- **TASK TO COMPLETE**: Copy every line of the data exactly, leaving nothing out.

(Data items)
—————

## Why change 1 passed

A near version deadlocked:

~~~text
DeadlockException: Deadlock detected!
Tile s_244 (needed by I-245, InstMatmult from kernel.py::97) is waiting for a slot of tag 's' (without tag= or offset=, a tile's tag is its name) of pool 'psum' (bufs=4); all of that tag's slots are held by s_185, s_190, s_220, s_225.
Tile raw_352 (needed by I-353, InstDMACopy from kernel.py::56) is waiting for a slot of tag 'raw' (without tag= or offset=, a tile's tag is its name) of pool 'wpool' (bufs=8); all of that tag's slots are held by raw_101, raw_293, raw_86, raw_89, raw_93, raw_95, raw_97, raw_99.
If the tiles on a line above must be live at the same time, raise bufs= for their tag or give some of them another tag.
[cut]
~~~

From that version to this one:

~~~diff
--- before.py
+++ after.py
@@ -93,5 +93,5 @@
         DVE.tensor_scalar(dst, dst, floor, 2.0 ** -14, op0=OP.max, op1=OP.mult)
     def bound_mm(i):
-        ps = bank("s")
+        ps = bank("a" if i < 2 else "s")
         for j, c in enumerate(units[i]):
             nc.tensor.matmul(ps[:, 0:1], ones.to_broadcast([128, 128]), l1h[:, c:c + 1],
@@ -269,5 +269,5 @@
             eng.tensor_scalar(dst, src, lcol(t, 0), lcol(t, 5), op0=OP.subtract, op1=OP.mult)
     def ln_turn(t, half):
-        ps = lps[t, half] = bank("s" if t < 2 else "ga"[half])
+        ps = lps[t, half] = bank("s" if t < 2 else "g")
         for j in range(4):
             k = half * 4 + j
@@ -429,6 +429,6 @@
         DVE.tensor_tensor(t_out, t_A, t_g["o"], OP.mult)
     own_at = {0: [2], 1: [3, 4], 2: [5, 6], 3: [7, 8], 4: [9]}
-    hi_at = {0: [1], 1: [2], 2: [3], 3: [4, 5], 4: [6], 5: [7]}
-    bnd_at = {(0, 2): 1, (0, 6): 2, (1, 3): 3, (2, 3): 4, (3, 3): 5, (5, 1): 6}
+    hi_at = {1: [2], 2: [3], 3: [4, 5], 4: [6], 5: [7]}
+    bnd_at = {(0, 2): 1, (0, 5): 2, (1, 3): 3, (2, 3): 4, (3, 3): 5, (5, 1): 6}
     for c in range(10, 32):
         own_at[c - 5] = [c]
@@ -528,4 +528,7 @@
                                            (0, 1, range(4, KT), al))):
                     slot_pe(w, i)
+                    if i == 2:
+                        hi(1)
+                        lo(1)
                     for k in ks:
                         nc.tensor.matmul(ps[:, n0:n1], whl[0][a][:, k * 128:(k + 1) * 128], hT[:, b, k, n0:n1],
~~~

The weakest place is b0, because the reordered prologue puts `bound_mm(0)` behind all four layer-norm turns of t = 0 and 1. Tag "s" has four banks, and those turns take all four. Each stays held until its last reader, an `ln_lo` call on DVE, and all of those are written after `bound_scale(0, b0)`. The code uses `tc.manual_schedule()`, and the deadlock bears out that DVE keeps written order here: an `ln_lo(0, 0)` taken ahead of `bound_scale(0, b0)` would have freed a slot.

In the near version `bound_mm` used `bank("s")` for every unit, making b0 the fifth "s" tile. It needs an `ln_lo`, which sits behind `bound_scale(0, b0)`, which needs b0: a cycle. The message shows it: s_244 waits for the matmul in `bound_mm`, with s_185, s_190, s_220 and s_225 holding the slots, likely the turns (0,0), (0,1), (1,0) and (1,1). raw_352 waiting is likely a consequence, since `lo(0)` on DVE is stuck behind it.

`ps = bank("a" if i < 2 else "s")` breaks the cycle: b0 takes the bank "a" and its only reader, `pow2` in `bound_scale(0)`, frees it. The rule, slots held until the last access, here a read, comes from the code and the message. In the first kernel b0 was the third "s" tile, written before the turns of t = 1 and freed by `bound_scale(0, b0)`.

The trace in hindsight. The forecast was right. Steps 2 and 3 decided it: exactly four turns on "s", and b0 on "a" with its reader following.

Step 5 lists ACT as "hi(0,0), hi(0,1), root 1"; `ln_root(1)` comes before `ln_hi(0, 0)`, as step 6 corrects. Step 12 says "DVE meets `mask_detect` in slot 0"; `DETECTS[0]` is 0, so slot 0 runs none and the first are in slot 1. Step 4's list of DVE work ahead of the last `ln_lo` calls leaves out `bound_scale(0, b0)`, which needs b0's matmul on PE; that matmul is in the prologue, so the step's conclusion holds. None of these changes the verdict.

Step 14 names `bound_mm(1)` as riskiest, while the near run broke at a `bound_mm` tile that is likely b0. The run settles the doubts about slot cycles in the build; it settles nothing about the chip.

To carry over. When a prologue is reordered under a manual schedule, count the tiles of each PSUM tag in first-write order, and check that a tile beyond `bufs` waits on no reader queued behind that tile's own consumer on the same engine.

—————

- **EXERCISE ANSWER**:
## Why change 1 passed

A near version deadlocked:

~~~text
DeadlockException: Deadlock detected!
Tile s_244 (needed by I-245, InstMatmult from kernel.py::97) is waiting for a slot of tag 's' (without tag= or offset=, a tile's tag is its name) of pool 'psum' (bufs=4); all of that tag's slots are held by s_185, s_190, s_220, s_225.
Tile raw_352 (needed by I-353, InstDMACopy from kernel.py::56) is waiting for a slot of tag 'raw' (without tag= or offset=, a tile's tag is its name) of pool 'wpool' (bufs=8); all of that tag's slots are held by raw_101, raw_293, raw_86, raw_89, raw_93, raw_95, raw_97, raw_99.
If the tiles on a line above must be live at the same time, raise bufs= for their tag or give some of them another tag.
[cut]
~~~

From that version to this one:

~~~diff
--- before.py
+++ after.py
@@ -93,5 +93,5 @@
         DVE.tensor_scalar(dst, dst, floor, 2.0 ** -14, op0=OP.max, op1=OP.mult)
     def bound_mm(i):
-        ps = bank("s")
+        ps = bank("a" if i < 2 else "s")
         for j, c in enumerate(units[i]):
             nc.tensor.matmul(ps[:, 0:1], ones.to_broadcast([128, 128]), l1h[:, c:c + 1],
@@ -269,5 +269,5 @@
             eng.tensor_scalar(dst, src, lcol(t, 0), lcol(t, 5), op0=OP.subtract, op1=OP.mult)
     def ln_turn(t, half):
-        ps = lps[t, half] = bank("s" if t < 2 else "ga"[half])
+        ps = lps[t, half] = bank("s" if t < 2 else "g")
         for j in range(4):
             k = half * 4 + j
@@ -429,6 +429,6 @@
         DVE.tensor_tensor(t_out, t_A, t_g["o"], OP.mult)
     own_at = {0: [2], 1: [3, 4], 2: [5, 6], 3: [7, 8], 4: [9]}
-    hi_at = {0: [1], 1: [2], 2: [3], 3: [4, 5], 4: [6], 5: [7]}
-    bnd_at = {(0, 2): 1, (0, 6): 2, (1, 3): 3, (2, 3): 4, (3, 3): 5, (5, 1): 6}
+    hi_at = {1: [2], 2: [3], 3: [4, 5], 4: [6], 5: [7]}
+    bnd_at = {(0, 2): 1, (0, 5): 2, (1, 3): 3, (2, 3): 4, (3, 3): 5, (5, 1): 6}
     for c in range(10, 32):
         own_at[c - 5] = [c]
@@ -528,4 +528,7 @@
                                            (0, 1, range(4, KT), al))):
                     slot_pe(w, i)
+                    if i == 2:
+                        hi(1)
+                        lo(1)
                     for k in ks:
                         nc.tensor.matmul(ps[:, n0:n1], whl[0][a][:, k * 128:(k + 1) * 128], hT[:, b, k, n0:n1],
~~~

The weakest place is b0, because the reordered prologue puts `bound_mm(0)` behind all four layer-norm turns of t = 0 and 1. Tag "s" has four banks, and those turns take all four. Each stays held until its last reader, an `ln_lo` call on DVE, and all of those are written after `bound_scale(0, b0)`. The code uses `tc.manual_schedule()`, and the deadlock bears out that DVE keeps written order here: an `ln_lo(0, 0)` taken ahead of `bound_scale(0, b0)` would have freed a slot.

In the near version `bound_mm` used `bank("s")` for every unit, making b0 the fifth "s" tile. It needs an `ln_lo`, which sits behind `bound_scale(0, b0)`, which needs b0: a cycle. The message shows it: s_244 waits for the matmul in `bound_mm`, with s_185, s_190, s_220 and s_225 holding the slots, likely the turns (0,0), (0,1), (1,0) and (1,1). raw_352 waiting is likely a consequence, since `lo(0)` on DVE is stuck behind it.

`ps = bank("a" if i < 2 else "s")` breaks the cycle: b0 takes the bank "a" and its only reader, `pow2` in `bound_scale(0)`, frees it. The rule, slots held until the last access, here a read, comes from the code and the message. In the first kernel b0 was the third "s" tile, written before the turns of t = 1 and freed by `bound_scale(0, b0)`.

The trace in hindsight. The forecast was right. Steps 2 and 3 decided it: exactly four turns on "s", and b0 on "a" with its reader following.

Step 5 lists ACT as "hi(0,0), hi(0,1), root 1"; `ln_root(1)` comes before `ln_hi(0, 0)`, as step 6 corrects. Step 12 says "DVE meets `mask_detect` in slot 0"; `DETECTS[0]` is 0, so slot 0 runs none and the first are in slot 1. Step 4's list of DVE work ahead of the last `ln_lo` calls leaves out `bound_scale(0, b0)`, which needs b0's matmul on PE; that matmul is in the prologue, so the step's conclusion holds. None of these changes the verdict.

Step 14 names `bound_mm(1)` as riskiest, while the near run broke at a `bound_mm` tile that is likely b0. The run settles the doubts about slot cycles in the build; it settles nothing about the chip.

To carry over. When a prologue is reordered under a manual schedule, count the tiles of each PSUM tag in first-write order, and check that a tile beyond `bufs` waits on no reader queued behind that tile's own consumer on the same engine.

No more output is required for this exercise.